A semantic map is partly subjective, so validation could not be purely mathematical. I used a mix of known-film spot checks, cluster-label review, structural scans, large LLM-assisted audits, and targeted repairs.
The technical checks focused on whether the hierarchy was real, not merely visual: every movie needed one valid macro region, one neighborhood inside that macro region, and one micro cluster inside that neighborhood. The export was also scanned for duplicate path labels, missing cluster assignments, malformed neighbor lists, and accidental leakage of private artifacts.
Nearest-neighbor quality was checked separately from screen position. That mattered because the map is a projection: a point can look distant on the canvas while still being close in the full embedding space. Validation therefore compared selected films against their semantic neighbors, cluster memberships, labels, and visible territory placement as separate signals.
Browser QA became part of the validation loop too.
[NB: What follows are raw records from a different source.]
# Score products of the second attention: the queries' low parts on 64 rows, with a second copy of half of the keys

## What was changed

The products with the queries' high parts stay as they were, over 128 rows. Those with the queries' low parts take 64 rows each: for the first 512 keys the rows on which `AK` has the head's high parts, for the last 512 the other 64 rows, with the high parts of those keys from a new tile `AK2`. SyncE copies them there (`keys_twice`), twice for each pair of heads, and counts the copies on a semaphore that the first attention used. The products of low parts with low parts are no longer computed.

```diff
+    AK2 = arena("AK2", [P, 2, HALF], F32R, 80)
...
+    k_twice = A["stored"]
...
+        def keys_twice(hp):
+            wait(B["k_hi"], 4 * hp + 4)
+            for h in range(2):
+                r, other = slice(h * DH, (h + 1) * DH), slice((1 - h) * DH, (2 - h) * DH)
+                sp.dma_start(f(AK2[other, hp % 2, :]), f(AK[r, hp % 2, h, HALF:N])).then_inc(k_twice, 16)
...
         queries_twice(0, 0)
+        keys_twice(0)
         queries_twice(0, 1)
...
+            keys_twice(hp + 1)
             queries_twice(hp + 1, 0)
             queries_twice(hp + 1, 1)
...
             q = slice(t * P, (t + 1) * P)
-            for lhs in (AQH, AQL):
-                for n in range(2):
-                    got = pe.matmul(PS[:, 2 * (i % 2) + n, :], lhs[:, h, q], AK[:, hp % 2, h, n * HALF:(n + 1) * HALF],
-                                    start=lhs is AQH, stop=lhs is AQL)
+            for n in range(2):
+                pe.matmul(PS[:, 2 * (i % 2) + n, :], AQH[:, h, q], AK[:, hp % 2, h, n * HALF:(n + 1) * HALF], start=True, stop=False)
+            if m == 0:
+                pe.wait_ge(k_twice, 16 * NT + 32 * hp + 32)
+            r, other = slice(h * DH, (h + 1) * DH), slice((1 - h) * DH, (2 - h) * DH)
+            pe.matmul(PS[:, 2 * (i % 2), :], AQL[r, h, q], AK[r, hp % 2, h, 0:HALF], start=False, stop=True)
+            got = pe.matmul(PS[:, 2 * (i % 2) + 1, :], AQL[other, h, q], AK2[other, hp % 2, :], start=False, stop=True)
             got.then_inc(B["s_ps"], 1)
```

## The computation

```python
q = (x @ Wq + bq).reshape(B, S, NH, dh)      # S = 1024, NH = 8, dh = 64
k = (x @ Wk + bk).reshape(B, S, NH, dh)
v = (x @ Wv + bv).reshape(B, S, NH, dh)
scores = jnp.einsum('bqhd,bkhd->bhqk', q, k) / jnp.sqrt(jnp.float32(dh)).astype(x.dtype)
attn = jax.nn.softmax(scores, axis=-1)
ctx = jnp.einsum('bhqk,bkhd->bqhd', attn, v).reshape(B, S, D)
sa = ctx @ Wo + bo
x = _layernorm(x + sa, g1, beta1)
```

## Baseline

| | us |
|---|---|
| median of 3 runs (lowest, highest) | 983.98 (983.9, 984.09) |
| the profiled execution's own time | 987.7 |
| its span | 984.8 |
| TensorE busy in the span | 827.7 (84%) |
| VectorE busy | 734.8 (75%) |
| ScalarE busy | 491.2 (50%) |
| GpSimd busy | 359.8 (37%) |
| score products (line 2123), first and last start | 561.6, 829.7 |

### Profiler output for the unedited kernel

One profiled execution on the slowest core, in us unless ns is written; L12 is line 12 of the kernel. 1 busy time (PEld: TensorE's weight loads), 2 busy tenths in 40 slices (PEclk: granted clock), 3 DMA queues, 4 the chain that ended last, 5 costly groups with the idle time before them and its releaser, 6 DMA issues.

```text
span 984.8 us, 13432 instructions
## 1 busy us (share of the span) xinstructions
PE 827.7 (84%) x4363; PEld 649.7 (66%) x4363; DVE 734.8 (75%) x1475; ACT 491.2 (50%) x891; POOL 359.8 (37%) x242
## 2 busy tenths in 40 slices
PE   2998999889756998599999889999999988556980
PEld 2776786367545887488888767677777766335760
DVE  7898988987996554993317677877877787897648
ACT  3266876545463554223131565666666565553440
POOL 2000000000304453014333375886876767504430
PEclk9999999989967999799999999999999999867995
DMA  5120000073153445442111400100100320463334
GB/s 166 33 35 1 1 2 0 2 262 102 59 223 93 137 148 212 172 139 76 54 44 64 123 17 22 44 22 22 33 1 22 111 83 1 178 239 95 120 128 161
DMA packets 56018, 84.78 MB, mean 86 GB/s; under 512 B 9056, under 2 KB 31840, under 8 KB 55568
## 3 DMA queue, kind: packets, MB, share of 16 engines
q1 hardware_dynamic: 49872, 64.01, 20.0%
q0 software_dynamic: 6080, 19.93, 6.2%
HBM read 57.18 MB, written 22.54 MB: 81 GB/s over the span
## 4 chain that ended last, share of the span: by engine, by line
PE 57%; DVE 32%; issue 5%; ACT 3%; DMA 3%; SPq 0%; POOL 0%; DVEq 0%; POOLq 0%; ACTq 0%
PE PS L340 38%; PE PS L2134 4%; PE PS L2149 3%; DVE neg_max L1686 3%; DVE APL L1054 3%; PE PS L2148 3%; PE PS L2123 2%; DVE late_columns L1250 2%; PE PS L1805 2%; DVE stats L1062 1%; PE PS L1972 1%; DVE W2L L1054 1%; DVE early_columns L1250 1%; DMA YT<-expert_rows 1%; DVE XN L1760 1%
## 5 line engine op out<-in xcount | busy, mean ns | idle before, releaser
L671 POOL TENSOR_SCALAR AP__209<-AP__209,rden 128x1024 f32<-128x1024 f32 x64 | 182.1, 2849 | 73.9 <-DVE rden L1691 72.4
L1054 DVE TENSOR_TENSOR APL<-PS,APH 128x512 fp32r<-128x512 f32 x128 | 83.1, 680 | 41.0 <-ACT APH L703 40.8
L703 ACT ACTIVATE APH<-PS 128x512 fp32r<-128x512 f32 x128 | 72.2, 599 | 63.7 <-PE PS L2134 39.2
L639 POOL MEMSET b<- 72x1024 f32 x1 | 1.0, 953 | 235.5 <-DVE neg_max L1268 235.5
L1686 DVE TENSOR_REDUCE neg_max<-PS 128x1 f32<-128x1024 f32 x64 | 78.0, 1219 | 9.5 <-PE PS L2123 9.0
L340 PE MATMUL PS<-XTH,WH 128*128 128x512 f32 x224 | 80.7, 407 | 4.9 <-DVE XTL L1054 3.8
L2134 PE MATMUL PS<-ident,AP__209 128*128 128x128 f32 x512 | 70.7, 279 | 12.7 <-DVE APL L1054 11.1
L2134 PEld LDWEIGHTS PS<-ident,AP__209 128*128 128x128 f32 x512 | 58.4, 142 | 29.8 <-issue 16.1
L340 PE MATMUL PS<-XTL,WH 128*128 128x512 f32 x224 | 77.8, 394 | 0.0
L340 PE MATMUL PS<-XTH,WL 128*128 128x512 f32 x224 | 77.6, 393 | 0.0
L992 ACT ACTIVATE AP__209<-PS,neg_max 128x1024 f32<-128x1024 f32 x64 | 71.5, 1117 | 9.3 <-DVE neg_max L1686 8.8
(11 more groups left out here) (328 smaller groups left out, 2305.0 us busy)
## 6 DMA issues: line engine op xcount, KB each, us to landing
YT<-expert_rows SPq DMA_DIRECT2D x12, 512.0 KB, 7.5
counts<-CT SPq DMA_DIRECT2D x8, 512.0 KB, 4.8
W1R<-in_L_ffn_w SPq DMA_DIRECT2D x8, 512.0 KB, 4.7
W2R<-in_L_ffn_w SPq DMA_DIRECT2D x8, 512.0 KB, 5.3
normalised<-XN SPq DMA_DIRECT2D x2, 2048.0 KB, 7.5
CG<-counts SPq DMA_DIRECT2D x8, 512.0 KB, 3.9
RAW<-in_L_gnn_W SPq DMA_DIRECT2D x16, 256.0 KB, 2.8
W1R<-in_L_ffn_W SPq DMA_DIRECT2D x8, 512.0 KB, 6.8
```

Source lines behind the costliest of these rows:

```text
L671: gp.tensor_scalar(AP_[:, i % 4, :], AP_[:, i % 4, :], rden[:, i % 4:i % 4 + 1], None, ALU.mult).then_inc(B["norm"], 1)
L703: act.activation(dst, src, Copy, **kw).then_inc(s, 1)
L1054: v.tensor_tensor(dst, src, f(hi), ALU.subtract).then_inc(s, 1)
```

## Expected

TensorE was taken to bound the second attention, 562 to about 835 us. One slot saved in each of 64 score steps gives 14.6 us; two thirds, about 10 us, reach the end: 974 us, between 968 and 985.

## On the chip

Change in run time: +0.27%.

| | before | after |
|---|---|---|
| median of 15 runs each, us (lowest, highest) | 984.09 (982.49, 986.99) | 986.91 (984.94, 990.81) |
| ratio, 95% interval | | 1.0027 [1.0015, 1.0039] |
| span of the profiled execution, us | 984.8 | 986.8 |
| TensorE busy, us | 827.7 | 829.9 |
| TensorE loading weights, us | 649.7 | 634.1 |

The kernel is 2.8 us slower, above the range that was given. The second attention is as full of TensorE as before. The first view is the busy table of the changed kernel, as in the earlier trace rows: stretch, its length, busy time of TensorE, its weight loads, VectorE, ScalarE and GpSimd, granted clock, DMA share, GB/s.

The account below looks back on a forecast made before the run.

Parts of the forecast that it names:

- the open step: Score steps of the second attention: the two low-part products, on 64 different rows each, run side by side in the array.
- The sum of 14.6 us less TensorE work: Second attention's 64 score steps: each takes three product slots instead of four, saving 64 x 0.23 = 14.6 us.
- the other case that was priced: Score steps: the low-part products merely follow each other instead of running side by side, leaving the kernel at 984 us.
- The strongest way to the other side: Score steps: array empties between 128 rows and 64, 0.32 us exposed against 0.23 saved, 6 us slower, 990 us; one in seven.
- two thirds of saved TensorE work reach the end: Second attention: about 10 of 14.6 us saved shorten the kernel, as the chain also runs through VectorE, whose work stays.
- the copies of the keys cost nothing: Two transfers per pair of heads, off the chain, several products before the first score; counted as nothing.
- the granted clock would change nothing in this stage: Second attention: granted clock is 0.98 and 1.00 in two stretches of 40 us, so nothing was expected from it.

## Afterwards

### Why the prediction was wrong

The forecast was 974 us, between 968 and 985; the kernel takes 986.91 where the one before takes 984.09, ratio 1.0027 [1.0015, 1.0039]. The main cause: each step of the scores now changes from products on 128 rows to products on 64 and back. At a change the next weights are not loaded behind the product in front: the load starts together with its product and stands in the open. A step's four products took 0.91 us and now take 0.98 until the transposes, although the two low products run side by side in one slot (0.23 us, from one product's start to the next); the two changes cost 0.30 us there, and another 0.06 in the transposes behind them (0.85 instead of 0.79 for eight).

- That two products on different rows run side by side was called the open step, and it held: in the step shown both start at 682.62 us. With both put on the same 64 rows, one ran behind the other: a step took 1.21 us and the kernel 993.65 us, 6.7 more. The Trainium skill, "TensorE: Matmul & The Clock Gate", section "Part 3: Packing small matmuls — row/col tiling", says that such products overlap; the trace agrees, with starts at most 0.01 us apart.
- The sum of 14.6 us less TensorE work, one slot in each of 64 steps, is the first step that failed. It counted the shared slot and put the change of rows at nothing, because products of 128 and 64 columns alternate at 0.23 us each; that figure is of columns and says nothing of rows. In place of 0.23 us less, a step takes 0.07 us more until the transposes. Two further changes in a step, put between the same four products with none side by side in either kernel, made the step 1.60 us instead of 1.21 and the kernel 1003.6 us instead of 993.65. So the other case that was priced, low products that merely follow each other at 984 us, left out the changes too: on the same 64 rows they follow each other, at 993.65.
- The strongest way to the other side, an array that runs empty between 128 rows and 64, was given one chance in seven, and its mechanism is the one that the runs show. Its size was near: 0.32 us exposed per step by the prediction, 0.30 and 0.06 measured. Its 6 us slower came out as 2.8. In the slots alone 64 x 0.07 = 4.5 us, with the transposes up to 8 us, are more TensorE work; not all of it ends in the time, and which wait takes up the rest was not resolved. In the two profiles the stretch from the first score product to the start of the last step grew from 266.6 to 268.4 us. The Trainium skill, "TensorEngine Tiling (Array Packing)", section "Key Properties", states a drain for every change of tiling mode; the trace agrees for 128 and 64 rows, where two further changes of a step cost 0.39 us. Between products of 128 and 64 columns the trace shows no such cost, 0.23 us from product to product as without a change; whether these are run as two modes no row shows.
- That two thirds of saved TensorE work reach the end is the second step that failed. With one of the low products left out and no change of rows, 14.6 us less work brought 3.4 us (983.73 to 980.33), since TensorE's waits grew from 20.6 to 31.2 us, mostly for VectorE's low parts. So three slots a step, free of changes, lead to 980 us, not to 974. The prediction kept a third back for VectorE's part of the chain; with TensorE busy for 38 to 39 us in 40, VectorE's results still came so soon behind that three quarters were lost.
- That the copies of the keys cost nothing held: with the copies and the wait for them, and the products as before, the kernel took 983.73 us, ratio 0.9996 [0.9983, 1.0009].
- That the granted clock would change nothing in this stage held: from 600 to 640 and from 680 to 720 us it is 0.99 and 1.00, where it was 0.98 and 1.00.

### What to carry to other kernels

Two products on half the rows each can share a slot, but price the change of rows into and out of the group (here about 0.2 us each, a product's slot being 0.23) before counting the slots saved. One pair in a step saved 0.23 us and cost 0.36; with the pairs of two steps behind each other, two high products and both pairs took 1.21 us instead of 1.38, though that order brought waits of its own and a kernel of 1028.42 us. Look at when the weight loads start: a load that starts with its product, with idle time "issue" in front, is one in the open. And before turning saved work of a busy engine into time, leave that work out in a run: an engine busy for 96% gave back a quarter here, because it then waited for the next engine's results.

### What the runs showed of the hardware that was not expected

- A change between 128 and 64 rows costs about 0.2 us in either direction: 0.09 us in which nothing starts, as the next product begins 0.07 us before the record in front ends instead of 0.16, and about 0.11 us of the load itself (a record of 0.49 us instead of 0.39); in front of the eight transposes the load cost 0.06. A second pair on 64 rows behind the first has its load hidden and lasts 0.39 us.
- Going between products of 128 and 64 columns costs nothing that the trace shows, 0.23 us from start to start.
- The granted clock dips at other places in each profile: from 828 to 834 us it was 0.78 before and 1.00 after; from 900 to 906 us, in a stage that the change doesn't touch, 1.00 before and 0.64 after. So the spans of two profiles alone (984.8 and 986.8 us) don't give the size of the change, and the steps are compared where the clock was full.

Search, zoom, selected-film panels, expandable cluster cards, labels, territory boundaries, and console health were all inspected against the sanitized static export so the public page stayed aligned with the offline pipeline.
The final public export contains 10,000 films, 946 labels, 16 macro regions, 180 neighborhoods, and 750 micro clusters. The hierarchy scan found no duplicate macro region/neighborhood/micro cluster path labels, and the browser export contains no API keys, raw reviews, or embeddings.
The largest audit before targeted repair scored 9,633 pass, 336 mixed, and 31 fail. After repair rules were applied to the failure set, the recheck found 22 pass, 9 mixed, and 0 fail. I treated audit results as directional quality checks, not as objective truth: evidence that the atlas is useful and inspectable, not proof of perfect classification.